1955’te Bandung Konferansı'nda konuşan dönemin Çin Başbakanı Zhou Enlai ülkesinin dış politikasını “başka ülkelerin iç işlerine karışmama, bağımsızlığına saygı gösterme, saldırmazlık ve barış içinde bir arada yaşama” olarak nitelendirdi. 'Çin reformlarının mimarı' Deng Xiaoping de, 'Çin Kültür Devrimi'nden sonra toparlanmaya çalışan halkını düşünerek “gölgede kalma” sloganını ortaya atarak fiilen izolasyon politikasını ilan etti. Sırasıyla iktidara gelen Jiang Zemin ve Hu Zingtao “gölgeden çıkmamak” için özen gösterdi.
Dünya (ve özellikle Çin!) değiştikçe Xi Jingping ise aktif dış politikayı yürütme fırsatını yakaladı. Ve nihayet ABD’nin “global sorumluluktan” vazgeçmesini dile getiren Donald Trump’a gecikmeden cevap verdi.
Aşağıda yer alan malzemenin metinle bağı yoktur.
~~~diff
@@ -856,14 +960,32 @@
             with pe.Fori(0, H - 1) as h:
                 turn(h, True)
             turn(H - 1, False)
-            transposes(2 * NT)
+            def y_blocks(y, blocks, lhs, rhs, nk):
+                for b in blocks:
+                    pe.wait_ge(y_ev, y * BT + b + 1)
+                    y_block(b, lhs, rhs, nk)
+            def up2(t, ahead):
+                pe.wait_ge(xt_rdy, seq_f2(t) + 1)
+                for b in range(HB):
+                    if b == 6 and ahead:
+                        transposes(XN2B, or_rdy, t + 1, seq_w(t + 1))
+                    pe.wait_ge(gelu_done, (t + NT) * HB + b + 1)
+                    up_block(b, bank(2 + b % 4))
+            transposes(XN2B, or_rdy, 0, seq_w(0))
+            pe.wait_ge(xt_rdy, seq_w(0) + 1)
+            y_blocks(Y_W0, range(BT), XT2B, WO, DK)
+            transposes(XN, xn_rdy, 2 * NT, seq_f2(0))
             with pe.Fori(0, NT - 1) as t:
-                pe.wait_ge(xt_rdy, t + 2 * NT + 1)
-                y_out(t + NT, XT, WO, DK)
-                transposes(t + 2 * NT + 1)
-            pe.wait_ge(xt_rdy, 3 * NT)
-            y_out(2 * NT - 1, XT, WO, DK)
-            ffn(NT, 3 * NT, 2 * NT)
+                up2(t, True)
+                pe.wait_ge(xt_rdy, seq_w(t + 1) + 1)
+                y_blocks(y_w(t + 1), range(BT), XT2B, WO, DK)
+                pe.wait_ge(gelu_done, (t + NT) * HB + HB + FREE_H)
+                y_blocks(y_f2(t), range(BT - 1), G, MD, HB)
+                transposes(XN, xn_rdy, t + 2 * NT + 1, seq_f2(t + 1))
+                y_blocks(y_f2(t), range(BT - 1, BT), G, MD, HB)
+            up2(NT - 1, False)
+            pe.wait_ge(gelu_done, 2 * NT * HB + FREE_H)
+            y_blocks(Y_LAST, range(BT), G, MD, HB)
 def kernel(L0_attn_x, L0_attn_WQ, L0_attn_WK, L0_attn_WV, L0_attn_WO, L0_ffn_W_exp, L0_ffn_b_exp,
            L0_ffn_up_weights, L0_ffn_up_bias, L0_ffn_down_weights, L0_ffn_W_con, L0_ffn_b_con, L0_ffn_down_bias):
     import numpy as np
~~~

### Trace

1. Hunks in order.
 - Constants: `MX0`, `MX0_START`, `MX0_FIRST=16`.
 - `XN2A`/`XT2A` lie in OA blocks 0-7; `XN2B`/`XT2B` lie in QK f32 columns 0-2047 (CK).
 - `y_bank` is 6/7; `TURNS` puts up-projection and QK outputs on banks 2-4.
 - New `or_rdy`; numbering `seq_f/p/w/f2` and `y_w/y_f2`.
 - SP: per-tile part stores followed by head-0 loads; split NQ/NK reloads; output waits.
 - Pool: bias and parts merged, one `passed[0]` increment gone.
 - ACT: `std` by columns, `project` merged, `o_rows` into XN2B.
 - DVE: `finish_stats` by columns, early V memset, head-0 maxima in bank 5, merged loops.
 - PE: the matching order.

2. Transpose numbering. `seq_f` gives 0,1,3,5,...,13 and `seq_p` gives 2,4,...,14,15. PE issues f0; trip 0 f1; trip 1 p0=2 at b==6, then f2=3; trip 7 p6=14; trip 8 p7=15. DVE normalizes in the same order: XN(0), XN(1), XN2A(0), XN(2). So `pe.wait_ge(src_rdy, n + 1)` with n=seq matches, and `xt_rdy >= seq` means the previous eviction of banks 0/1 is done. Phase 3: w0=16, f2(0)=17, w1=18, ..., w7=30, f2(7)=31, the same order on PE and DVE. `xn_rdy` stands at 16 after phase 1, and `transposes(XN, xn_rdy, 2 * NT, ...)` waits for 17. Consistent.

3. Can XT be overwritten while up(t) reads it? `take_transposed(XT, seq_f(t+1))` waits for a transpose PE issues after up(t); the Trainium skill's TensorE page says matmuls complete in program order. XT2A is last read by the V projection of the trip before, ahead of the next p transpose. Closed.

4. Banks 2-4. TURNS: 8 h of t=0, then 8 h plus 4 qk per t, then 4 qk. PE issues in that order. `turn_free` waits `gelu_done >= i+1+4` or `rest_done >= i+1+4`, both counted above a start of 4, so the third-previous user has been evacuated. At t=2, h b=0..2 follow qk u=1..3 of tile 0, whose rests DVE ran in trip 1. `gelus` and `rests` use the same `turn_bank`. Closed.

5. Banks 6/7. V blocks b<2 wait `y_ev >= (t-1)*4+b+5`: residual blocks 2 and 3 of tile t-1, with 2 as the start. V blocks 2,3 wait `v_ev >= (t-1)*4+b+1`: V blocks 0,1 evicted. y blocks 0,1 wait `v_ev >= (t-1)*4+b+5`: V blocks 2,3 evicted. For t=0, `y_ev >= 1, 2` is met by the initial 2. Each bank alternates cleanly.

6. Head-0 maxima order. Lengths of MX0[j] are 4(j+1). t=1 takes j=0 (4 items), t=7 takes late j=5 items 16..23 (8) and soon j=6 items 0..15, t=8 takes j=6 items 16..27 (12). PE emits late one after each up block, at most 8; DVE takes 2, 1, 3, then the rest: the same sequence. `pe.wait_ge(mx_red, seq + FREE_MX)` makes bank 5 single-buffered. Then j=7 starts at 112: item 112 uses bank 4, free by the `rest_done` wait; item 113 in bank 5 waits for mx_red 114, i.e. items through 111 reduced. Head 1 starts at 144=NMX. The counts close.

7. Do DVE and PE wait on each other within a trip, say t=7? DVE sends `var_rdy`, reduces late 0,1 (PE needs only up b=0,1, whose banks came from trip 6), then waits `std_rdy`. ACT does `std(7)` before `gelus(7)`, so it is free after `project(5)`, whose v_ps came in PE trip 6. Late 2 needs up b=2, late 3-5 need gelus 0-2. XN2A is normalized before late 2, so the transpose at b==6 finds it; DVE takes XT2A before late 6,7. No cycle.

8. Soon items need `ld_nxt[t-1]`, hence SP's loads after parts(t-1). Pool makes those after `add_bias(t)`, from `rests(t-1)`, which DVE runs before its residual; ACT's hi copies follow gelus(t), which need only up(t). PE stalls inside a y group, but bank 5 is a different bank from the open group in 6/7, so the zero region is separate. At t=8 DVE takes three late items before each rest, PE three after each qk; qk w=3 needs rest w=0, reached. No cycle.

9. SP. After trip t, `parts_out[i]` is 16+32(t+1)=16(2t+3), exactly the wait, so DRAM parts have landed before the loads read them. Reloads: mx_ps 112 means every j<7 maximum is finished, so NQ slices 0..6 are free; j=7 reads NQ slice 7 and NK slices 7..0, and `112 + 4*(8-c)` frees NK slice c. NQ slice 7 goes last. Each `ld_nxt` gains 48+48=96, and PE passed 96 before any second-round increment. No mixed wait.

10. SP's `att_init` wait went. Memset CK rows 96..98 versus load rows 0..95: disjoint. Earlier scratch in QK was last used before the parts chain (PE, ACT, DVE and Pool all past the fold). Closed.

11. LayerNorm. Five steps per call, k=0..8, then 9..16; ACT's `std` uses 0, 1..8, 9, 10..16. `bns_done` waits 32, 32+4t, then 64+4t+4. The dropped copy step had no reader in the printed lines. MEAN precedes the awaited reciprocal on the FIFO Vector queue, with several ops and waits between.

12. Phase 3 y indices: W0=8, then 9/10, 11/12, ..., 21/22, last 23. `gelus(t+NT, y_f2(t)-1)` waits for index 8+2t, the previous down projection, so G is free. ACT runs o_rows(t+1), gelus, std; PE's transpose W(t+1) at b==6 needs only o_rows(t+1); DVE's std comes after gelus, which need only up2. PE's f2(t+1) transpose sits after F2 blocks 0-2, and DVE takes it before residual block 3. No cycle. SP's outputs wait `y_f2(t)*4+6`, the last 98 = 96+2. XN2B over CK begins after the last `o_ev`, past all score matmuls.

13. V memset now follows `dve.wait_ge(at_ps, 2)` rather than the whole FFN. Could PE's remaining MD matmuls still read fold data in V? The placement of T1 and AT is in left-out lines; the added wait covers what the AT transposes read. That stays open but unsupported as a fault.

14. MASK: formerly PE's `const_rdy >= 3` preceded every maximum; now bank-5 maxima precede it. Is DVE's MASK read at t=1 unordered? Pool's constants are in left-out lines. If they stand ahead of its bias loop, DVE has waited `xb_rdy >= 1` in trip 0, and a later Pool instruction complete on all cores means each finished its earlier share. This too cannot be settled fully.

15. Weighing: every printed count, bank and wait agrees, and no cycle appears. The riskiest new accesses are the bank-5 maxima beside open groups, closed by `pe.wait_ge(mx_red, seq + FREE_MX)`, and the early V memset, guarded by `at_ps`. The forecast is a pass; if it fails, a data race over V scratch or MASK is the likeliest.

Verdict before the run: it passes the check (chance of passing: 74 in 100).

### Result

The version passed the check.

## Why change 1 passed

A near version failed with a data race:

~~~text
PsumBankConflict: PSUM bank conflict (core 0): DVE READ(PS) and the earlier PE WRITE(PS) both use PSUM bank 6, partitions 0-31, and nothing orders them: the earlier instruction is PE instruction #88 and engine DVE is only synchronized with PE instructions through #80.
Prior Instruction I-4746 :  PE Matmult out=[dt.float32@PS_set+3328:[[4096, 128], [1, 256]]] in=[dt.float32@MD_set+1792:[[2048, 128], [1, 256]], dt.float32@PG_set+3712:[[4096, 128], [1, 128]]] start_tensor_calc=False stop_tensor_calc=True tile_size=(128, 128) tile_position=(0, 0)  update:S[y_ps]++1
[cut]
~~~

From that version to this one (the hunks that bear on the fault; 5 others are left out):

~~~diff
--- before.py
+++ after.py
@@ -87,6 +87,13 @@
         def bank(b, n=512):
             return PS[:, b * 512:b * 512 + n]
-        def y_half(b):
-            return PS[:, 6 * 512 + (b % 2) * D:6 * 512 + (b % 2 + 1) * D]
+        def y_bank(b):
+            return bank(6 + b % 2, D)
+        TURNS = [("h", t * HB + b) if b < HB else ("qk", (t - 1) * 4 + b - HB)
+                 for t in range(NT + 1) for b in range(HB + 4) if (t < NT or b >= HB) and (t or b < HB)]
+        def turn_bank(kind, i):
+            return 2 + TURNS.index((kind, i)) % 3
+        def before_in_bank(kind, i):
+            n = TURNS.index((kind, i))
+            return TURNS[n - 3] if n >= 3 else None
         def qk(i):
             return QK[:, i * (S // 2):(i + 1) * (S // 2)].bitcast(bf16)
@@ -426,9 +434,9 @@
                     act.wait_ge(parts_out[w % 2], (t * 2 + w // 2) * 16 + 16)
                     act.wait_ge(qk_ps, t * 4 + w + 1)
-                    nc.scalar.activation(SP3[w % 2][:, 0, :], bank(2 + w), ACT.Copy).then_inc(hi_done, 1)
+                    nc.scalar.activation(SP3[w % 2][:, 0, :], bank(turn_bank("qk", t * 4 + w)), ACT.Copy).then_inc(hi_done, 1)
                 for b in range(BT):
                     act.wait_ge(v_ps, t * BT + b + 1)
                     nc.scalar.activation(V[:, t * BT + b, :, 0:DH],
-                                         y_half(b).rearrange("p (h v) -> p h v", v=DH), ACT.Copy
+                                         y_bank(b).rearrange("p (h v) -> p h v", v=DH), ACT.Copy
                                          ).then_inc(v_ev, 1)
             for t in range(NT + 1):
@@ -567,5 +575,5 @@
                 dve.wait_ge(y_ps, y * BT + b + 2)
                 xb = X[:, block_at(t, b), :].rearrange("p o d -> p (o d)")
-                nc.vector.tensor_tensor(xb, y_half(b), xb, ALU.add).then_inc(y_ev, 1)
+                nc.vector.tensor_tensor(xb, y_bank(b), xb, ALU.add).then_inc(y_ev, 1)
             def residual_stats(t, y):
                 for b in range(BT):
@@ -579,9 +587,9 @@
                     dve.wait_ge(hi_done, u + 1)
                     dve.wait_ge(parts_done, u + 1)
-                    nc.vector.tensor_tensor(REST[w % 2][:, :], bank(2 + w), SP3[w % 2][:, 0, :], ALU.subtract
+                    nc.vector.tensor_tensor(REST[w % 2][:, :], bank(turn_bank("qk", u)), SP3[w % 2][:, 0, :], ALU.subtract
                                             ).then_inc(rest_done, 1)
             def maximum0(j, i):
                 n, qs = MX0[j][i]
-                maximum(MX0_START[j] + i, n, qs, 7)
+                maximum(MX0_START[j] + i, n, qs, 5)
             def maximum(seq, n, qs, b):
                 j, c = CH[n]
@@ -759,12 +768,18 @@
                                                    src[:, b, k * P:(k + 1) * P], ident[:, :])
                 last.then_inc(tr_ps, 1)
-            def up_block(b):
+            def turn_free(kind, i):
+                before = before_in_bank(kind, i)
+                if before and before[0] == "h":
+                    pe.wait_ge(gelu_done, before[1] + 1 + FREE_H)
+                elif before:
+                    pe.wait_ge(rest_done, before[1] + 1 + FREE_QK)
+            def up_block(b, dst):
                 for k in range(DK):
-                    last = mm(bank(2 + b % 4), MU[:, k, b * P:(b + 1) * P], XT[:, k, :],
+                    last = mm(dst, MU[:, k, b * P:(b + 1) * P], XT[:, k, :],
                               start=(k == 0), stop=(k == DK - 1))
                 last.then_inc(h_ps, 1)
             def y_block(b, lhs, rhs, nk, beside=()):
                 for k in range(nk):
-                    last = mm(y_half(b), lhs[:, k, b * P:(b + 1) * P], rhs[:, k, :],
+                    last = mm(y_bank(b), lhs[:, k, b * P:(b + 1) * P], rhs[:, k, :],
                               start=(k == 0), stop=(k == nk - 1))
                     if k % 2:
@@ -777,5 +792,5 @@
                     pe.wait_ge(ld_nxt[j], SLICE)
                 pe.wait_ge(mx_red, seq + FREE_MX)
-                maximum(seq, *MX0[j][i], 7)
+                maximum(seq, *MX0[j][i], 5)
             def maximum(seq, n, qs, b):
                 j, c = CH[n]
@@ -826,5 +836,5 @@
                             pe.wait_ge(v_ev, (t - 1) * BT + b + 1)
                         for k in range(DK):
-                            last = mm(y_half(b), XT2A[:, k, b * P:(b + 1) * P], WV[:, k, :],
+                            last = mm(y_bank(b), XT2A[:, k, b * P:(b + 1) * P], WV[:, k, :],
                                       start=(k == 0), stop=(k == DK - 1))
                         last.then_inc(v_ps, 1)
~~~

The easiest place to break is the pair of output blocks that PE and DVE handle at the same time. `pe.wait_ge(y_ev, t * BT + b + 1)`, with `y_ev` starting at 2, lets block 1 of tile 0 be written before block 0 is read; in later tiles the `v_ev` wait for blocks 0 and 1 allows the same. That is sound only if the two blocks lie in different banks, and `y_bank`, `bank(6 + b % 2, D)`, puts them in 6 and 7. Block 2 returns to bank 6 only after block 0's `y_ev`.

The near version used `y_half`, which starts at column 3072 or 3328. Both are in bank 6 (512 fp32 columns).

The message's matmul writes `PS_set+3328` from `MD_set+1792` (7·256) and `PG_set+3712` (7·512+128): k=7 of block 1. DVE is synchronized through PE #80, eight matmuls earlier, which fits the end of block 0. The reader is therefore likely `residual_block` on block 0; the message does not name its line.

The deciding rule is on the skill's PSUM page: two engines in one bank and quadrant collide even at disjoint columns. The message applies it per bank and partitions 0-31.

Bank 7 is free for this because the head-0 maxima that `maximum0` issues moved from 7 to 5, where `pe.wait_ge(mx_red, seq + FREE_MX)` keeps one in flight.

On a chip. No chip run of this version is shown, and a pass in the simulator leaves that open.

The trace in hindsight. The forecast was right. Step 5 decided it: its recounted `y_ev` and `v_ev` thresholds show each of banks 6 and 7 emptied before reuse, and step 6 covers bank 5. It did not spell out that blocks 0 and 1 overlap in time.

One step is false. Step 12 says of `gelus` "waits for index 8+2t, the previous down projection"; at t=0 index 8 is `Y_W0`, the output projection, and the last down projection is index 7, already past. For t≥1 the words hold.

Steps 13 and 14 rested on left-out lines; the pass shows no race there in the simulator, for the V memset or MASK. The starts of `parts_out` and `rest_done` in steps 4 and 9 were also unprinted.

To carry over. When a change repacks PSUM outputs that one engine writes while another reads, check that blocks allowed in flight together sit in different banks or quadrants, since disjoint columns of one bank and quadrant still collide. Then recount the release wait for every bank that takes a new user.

Ocak 2017’de Davos’ta Xi Jingping, Çin’in global sorumluluk üstlenmeye, “global yönetime aktif bir şekilde katılmaya” hazır olduğunu bildirdi.
Ekim 2017’de düzenlenen Çin Komünist Partisi XIX'uncu Kongresi'nde kürsüye çıkan yoldaş Xi, ülkesinin bundan sonra “İnsanlık için ortak kader topluluğu” kurmaya odaklanacağını açıkladı. Parantez içinde de “Bundan sonra Çin’in, üstlendiği sorumlulukların bilincinde, global yönetim sistemini kurmaya ve geliştirmeye katkıda bulunacağının” altını çizerek Çin’den korkmaya gerek olmadığını hissettirmeye çalıştı. Öte yandan Jingping diğer ülkeler, artık dünyanın paradigması Çin olduğu gerekçesiyle başka alternatif vermedi.
Ne de olsa "bütün ülkelerin proleterleri birleşin" veya "demokrasimizi herkese empoze edelim" türünden ideolojik değerlerden arındırılmış ve karşılıklı menfaatlara dayanan Çin’in politikasının şimdilik başarılı olduğunu inkar edemeyiz. Trump’ın ağzından duyduğumuz "ABD Ulusal Güvenlik Stratejisi" konsepti, dünyanın hemen hemen her bölgesi ile alakalı olarak Çin’den tam 23 kere bahsetmişti. Bu Çin’in global başarısının ispatı değil mi?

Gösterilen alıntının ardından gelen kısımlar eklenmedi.